One of the biggest health hazards faced by millions of people worldwide is impure and contaminated water. Water is a requirement for all living things, and yet in many parts of the world, especially poor rural areas, clean water is just not available -- and the technology to clean what water is there costs far too much for the poor to afford.
But a solution to that problem might now be available. Tata Industries, an Indian company, says it has invented a water filter (shown above) that can not only clean water, but also purify it of bacteria and other microorganisms. They say the filter is the result of a ten-year research effort.
The filter mechanism, which only stands about two foot tall, is called the Swach purifier. According to the BBC, "The Swach uses ash from rice milling to filter out bacteria, and also uses tiny silver particles to kill harmful germs that can lead to diarrhea, cholera and typhoid."
The selling price is what's amazing, if the device works. Tata plans to sell it for under 1,000 rupees ($21.50). This could be a huge breakthrough for world health.

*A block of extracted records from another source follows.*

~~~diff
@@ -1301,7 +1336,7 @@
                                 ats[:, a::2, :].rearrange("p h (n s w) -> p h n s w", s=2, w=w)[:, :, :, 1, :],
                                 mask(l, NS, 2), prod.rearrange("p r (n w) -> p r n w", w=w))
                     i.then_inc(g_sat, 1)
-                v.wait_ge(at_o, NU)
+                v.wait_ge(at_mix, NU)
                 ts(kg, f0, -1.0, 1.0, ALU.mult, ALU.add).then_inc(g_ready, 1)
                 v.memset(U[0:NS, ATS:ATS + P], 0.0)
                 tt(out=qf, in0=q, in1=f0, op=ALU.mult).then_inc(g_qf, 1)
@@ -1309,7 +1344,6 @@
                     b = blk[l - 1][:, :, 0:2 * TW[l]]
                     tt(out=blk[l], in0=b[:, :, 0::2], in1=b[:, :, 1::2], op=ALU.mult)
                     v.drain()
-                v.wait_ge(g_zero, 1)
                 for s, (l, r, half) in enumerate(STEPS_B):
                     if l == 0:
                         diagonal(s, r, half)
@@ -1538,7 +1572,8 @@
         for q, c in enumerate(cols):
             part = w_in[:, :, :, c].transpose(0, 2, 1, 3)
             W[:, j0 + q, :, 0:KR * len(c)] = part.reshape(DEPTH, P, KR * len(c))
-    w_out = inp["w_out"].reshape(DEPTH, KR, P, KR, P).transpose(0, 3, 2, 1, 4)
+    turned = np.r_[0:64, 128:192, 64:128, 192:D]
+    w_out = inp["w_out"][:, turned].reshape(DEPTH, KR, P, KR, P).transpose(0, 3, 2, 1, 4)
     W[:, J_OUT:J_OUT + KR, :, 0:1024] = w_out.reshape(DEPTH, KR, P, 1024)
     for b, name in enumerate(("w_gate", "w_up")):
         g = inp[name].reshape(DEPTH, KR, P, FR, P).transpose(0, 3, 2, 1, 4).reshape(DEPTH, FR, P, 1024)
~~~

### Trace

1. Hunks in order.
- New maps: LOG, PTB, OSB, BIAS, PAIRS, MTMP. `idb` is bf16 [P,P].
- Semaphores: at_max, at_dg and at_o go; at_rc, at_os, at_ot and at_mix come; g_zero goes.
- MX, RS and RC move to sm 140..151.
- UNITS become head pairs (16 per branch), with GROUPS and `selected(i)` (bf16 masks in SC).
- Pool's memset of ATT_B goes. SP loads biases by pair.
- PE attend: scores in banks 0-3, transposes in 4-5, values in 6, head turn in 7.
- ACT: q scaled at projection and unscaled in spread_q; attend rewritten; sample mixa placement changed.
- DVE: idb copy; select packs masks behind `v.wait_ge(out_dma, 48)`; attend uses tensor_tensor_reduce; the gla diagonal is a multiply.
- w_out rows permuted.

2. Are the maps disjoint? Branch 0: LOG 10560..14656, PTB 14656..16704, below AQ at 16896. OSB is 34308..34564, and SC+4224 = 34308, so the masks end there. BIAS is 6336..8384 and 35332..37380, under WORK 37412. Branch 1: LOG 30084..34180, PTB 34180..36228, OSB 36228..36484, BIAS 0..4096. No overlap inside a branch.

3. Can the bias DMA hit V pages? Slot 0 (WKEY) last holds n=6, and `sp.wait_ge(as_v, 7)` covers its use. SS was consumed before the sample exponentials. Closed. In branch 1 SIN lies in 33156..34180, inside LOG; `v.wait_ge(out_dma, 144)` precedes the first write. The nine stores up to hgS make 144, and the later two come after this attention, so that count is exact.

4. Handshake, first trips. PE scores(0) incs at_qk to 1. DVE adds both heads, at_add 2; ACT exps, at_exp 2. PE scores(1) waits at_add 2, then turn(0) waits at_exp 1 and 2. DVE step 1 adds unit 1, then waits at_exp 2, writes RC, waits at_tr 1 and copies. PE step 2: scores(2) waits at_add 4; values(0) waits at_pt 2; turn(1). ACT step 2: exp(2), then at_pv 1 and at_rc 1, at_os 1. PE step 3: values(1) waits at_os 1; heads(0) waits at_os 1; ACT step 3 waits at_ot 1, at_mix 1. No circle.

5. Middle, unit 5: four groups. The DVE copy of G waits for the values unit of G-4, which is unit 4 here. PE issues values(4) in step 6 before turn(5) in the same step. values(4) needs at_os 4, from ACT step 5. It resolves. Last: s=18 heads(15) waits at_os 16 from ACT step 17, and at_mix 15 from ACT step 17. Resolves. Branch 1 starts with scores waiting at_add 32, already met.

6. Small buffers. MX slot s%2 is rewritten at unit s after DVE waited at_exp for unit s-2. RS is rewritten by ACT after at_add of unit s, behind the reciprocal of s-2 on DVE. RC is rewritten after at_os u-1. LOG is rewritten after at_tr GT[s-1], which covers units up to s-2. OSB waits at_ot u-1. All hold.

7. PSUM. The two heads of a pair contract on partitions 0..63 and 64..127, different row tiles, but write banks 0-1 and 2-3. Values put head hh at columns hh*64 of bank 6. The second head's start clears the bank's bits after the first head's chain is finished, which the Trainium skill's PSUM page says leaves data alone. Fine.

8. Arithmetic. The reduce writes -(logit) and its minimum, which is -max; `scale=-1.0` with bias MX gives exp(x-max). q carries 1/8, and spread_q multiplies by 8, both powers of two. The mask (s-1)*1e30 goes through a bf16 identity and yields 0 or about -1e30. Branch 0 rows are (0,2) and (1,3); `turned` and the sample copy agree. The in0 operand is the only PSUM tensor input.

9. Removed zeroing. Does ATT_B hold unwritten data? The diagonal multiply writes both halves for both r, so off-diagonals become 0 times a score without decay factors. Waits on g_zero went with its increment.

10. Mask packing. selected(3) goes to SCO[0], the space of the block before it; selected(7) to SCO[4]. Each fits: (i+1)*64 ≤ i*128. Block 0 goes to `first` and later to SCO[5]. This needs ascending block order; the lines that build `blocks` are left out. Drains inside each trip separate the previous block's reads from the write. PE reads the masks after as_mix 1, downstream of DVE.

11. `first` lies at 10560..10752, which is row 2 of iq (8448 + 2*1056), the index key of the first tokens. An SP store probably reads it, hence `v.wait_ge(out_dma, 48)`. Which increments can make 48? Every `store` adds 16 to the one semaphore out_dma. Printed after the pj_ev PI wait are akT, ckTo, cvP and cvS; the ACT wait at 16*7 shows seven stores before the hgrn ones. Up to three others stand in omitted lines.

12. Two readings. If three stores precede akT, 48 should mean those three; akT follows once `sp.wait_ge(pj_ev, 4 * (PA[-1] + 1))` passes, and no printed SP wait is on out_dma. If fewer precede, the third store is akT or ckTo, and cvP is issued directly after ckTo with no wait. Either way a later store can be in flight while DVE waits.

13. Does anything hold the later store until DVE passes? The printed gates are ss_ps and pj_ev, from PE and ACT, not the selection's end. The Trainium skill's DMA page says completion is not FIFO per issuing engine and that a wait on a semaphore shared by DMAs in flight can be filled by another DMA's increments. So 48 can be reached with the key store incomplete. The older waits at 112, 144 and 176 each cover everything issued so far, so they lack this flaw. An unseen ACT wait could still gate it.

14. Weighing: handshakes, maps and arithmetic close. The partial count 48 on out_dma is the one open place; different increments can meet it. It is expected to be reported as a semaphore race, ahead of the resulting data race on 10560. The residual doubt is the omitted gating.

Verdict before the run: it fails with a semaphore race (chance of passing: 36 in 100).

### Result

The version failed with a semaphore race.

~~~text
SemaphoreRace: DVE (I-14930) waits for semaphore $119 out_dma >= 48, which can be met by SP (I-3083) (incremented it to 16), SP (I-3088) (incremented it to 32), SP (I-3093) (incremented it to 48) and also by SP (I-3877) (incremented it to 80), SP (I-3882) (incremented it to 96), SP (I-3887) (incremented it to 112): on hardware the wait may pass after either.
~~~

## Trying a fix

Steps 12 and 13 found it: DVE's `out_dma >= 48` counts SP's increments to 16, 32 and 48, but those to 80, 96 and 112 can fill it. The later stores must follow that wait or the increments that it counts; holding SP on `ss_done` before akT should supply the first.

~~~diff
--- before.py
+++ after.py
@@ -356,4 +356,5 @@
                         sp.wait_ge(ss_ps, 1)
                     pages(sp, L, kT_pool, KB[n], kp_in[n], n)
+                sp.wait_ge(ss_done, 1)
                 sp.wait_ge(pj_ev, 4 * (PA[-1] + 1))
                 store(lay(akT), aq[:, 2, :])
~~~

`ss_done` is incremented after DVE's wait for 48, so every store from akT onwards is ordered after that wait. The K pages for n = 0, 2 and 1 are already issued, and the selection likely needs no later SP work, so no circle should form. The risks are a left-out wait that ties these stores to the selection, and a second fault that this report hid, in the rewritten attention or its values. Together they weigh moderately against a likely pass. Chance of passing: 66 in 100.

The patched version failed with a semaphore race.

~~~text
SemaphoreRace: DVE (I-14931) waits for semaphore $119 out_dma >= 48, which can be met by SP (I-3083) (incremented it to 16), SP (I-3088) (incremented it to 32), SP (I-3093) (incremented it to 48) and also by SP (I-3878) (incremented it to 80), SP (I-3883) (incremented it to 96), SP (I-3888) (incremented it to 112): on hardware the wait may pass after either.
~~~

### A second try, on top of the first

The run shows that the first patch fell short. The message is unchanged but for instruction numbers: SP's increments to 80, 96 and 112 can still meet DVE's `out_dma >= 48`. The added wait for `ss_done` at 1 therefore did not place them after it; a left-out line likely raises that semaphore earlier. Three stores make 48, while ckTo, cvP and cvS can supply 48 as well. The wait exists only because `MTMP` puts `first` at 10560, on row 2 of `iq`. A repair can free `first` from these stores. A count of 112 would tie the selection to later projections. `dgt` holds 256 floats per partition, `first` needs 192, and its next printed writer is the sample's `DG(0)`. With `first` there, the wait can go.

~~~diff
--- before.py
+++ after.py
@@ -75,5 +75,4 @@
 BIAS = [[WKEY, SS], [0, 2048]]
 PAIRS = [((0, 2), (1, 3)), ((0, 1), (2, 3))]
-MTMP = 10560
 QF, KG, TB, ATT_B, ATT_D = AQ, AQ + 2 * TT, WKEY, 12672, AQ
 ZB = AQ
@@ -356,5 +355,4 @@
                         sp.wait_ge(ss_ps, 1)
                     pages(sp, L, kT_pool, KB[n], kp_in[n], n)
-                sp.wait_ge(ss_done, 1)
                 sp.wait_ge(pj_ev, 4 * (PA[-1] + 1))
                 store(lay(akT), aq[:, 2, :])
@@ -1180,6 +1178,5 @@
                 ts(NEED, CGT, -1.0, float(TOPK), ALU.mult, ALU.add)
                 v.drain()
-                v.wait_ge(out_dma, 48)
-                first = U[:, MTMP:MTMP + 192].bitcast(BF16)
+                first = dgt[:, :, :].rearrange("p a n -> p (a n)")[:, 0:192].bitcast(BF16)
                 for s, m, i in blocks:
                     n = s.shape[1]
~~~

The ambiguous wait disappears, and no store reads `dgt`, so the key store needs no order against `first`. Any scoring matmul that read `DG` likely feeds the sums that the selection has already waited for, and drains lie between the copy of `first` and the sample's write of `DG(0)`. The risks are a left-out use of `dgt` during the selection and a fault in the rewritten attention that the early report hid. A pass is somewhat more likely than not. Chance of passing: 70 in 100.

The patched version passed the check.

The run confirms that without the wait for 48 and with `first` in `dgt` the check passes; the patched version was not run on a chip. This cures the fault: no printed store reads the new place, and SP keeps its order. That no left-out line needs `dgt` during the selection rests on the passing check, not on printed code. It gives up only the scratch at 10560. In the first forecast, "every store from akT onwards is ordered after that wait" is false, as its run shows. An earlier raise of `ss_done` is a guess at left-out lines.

The cheapest water purification technology is a transparent plastic soda or water bottle, the 16oz variant. Fill it up with water, place on a dark surface in direct sunlight for four to six hours, come back, and any bacteria or viral material will be dead, having died of being a) irradiated with UV radiation, and b) the temperature change from the water being heated up by the sunlight going through the transparent bottle (i.e., the greenhouse effect). These soda bottles are available for free along most roadsides and require only rinsing out to be useful for this purpose (no sterilization needed, since that is the whole point of this exercise!). This is a WHO-recommended water purification technique and has been thoroughly tested by Swiss researchers to validate that it does not put any harmful chemicals into the sterilized water (though it does not remove any already-existing harmful chemicals -- but then, neither does Tata's overgrown coffee filter method). But of course, there is no profit for Tata in such a simple water sterilization method so...
ReplyDelete- Badtux the Water Purification Penguin
(I know more ways to purify water than you know to drink it, probably).